Scilab fundamentals 4 - Create a matrix

    Several variables were introduced in Scilab fundamentals 2, but it’s clarified that everything in Scilab is a matrix. Strictly speaking, all variables (real, complex, integer, string, polynomial, and Boolean variables) are matrices. Therefore, understanding the operations and calculations of matrices helps us program Scilab codes. The first problem we encounter is how to define a matrix. Let’s start from this point, and then extend to other matrix techniques.

    To deal with a matrix, we have to define the matrix dimension and data type. Fig. 1 shows the structure of a 2-D matrix. The numbers of row and column define the matrix size and the number of elements in this matrix. This matrix shown in Fig. 1 comprises m rows and n columns. The subscripts, i and j, are the index numbers for row and column, respectively. Consequently, the dimension of this 2-D matrix is m×n.

 

Fig. 1 A 2-D matrix

 

Example-1 Create a 5×3 real variable matrix as shown below.

 

 

    To create a matrix, all data are bounded by square brackets, [ and ]. The values in different rows are separated by semicolons, and those in different columns are separated by commas or space. Type the command below on command line to create this matrix,

 

A=[1 6 11; 2 7 12; 3 8 13; 4 9 14; 5 10 15]

 

and the result is shown in Fig. 2.

 

Fig. 2 A 5×3 real variable matrix

 

    A 2-D matrix often arises in numerical analysis and plays an important role in linear algebra, i.e.
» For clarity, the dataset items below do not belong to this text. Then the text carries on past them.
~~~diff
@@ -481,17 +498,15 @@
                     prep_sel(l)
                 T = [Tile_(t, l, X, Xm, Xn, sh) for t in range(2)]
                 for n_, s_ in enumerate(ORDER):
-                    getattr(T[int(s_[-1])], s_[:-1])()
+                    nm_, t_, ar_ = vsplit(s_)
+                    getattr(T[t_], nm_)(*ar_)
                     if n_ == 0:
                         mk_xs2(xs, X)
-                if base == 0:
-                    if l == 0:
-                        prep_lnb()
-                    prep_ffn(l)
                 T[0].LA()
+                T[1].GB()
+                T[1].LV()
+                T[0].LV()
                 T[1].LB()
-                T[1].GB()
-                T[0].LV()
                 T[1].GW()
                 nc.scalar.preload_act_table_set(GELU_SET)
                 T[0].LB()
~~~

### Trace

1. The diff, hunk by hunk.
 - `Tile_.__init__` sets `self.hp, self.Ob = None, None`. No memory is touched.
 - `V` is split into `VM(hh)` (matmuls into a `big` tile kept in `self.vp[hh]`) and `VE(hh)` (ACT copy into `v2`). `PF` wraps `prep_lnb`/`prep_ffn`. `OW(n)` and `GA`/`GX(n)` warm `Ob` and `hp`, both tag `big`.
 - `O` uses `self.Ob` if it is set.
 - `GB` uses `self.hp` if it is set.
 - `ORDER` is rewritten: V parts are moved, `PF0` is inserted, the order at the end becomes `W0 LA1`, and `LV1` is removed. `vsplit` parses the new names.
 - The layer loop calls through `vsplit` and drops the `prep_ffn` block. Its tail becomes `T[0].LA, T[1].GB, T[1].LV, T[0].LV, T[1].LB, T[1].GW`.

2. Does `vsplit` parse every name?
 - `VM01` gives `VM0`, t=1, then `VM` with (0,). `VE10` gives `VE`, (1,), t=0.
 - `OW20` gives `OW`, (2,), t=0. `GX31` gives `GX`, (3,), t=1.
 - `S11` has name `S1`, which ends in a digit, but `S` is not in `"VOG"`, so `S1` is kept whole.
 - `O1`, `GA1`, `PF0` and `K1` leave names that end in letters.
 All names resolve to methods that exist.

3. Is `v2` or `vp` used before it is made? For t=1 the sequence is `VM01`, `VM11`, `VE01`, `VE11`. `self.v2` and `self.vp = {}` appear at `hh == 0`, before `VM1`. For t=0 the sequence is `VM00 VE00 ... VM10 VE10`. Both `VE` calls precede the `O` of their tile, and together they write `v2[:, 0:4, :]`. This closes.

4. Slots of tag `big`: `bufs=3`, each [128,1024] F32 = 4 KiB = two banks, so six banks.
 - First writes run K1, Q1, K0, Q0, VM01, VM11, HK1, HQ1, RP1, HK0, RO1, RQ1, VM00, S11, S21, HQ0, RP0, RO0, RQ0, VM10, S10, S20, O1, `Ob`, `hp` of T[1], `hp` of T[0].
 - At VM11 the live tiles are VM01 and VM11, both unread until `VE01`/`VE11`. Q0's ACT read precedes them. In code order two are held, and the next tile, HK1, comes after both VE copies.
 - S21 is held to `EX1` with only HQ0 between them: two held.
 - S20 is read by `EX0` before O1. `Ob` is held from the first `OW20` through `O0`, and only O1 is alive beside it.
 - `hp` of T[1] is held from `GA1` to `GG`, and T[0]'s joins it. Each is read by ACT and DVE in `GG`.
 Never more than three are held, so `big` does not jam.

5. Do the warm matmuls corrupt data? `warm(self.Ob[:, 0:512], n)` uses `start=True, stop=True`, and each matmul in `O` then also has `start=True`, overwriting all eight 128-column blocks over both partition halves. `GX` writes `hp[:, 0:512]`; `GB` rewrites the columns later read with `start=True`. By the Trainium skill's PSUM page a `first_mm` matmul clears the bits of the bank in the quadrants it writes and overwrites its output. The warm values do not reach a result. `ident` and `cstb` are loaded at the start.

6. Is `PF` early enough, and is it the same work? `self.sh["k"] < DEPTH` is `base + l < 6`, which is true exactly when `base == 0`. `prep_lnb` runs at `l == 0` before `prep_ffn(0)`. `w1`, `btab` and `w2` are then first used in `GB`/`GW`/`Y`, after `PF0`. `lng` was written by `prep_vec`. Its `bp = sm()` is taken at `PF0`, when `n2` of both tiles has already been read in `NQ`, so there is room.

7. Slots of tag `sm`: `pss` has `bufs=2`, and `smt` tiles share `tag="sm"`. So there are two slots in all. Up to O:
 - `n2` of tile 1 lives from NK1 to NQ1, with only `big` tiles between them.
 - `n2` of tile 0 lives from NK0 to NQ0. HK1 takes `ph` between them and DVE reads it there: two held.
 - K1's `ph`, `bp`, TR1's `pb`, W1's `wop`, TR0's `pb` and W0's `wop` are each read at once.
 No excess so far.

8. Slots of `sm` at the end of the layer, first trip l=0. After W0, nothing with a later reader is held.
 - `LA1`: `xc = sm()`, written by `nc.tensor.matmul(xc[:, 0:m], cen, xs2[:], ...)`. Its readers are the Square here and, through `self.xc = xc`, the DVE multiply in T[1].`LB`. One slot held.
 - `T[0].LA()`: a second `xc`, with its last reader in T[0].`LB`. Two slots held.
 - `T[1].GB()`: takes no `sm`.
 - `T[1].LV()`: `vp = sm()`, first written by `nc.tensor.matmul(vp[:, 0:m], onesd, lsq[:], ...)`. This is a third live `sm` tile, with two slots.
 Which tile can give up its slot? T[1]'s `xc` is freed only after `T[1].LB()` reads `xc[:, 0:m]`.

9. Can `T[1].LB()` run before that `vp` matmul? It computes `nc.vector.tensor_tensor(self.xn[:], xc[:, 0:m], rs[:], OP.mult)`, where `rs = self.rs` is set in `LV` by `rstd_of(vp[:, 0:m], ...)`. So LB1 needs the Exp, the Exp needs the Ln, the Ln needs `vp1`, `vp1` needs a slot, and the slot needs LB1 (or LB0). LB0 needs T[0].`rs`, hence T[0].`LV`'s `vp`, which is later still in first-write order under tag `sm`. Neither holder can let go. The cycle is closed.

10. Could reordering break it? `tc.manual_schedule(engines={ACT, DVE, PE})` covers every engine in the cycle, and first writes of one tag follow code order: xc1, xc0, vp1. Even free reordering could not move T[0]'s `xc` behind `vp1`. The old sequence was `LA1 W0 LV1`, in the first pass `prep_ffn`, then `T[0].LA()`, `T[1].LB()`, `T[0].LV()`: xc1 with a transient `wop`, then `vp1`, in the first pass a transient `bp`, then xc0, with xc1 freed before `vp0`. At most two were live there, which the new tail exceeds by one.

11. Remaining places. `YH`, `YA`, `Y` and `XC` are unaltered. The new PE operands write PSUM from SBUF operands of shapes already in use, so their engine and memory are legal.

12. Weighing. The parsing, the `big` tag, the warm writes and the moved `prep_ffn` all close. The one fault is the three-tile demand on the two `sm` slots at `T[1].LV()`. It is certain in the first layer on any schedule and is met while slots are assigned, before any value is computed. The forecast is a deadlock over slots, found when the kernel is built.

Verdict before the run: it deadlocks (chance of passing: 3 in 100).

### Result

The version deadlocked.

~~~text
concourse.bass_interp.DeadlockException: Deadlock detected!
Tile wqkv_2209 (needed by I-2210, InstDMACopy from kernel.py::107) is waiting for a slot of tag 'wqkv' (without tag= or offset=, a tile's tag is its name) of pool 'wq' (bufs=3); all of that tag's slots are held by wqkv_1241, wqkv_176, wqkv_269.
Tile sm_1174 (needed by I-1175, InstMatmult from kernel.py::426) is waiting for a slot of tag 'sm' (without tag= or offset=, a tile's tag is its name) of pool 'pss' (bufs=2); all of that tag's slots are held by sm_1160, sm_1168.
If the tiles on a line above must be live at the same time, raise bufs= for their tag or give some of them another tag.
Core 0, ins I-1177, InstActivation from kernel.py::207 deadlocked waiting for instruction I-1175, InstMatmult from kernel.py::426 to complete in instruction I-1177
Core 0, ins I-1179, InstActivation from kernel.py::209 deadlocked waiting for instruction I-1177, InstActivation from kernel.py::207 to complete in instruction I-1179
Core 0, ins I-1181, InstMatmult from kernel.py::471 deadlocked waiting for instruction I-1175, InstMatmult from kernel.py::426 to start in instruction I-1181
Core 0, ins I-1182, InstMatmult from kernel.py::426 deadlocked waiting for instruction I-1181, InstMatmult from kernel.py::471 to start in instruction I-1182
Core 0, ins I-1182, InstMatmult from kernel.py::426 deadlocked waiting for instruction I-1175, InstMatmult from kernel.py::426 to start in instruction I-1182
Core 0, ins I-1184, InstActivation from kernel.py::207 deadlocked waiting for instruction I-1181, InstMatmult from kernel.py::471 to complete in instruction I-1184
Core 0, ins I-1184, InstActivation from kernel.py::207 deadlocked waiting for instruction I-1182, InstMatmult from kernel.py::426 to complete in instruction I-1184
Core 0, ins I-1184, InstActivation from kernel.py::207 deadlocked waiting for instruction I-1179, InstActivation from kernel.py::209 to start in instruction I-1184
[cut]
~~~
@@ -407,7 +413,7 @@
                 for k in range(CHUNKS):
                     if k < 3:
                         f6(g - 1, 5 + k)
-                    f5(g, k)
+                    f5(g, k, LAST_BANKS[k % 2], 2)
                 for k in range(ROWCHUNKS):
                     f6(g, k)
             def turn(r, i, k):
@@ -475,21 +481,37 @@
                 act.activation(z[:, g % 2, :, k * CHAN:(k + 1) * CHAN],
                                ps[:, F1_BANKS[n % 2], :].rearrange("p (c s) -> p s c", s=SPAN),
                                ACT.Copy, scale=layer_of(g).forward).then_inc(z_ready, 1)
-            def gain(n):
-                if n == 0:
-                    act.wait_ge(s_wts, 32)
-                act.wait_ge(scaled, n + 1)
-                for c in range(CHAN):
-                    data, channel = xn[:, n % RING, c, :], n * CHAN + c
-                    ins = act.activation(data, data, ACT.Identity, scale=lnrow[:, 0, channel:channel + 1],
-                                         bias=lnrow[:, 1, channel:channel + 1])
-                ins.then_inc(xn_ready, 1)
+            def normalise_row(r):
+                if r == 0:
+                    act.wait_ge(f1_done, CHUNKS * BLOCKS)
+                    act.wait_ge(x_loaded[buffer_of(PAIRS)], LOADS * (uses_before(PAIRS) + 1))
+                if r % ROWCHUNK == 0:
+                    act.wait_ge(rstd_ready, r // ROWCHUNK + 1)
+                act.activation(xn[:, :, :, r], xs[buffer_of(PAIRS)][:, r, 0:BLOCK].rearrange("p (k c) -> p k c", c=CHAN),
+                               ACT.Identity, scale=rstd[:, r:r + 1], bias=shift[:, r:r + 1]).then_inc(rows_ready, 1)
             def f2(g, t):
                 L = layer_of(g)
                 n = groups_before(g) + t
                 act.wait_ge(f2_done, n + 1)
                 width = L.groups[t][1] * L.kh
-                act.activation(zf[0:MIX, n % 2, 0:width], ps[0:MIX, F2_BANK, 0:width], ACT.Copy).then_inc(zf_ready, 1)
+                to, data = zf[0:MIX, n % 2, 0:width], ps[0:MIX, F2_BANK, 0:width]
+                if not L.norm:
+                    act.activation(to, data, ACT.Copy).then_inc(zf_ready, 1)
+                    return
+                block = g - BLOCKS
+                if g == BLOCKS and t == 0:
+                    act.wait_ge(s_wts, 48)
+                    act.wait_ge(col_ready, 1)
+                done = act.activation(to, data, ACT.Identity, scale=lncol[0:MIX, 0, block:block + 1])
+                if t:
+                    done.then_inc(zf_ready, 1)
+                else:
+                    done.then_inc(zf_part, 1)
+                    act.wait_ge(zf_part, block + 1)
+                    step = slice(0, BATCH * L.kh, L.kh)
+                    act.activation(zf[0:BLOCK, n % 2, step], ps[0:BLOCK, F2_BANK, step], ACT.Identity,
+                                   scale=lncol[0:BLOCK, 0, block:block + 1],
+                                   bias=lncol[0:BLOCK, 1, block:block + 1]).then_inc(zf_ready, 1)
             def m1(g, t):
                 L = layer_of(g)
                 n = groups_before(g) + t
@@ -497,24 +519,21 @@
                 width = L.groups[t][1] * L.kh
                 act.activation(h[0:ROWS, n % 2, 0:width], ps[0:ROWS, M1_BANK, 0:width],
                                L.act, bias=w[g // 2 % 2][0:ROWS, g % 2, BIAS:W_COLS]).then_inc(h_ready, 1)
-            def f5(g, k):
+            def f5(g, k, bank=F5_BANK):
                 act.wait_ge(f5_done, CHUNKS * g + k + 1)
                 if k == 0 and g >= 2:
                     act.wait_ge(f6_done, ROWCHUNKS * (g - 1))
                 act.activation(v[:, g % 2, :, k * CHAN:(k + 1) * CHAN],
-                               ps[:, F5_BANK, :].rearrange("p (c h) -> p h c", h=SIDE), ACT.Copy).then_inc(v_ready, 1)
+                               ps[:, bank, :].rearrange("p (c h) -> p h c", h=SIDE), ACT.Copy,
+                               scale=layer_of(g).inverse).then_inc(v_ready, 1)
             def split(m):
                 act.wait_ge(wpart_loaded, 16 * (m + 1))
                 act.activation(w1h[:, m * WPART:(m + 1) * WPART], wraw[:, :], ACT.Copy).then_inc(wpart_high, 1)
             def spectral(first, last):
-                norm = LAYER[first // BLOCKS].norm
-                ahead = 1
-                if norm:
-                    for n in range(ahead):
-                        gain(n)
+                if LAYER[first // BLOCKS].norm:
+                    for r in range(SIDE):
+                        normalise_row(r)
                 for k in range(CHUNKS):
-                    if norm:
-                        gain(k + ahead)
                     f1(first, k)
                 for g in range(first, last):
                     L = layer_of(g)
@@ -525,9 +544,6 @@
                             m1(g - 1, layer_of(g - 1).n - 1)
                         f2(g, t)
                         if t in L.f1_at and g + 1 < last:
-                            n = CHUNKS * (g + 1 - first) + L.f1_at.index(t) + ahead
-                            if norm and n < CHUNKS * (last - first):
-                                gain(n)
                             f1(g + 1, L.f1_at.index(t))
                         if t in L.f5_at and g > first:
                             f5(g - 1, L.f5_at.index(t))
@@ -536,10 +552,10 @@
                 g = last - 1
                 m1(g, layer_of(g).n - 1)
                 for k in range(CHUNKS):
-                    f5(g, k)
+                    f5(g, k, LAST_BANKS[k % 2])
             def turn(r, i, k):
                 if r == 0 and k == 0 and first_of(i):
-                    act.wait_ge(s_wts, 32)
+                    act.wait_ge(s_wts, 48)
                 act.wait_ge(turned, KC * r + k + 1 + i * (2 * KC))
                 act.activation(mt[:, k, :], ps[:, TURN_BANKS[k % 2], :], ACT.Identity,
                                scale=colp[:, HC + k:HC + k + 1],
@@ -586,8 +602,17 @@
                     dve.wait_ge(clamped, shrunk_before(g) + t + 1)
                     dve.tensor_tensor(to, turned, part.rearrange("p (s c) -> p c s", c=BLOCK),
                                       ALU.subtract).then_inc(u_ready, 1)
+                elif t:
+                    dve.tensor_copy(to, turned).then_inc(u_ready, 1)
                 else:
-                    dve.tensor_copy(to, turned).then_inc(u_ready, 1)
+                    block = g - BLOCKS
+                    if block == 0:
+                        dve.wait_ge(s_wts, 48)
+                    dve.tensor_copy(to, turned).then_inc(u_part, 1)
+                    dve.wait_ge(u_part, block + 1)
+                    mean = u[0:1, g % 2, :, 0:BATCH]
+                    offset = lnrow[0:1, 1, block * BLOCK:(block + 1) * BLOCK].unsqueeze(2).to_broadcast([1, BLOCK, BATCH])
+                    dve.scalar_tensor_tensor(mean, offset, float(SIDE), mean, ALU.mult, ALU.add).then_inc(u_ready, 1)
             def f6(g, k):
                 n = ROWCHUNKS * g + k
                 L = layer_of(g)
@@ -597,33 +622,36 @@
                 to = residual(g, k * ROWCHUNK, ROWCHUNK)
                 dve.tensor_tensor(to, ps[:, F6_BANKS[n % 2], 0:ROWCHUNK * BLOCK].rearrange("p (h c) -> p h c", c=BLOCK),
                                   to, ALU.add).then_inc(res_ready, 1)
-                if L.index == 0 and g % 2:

Gauss-Seidel elimination. High-dimension matrices are also available. For instance, a 3-D matrix may descript the temperature distribution of a cubic (3-D matrices will be introduced in other section). New users should pay attention to the fundamental matrix, the 1-D matrix, which composes single column or single row. In Scilab, a 1-D matrix is named vector. Fig. 3 and Fig. 4 show a single-column vector and a single-row vector, respectively.

 

Fig. 3 A single-column vector

 

Fig. 4 A single-row vector

 

    Scilab also provides several built-in functions for users to create special matrices. These functions are listed in Table 1, and Fig. 5 shows the examples of the corresponding matrices.

 

 

Fig. 5 The special matrices created by functions, (a) a 3×5 matrix made of zeros, (b) a 3×3 matrix made of ones, (c) a 5×5 identity matrix, (d) a 4×4 matrix with random elements, (e) a 3×3 magic matrix, (f) a row vector.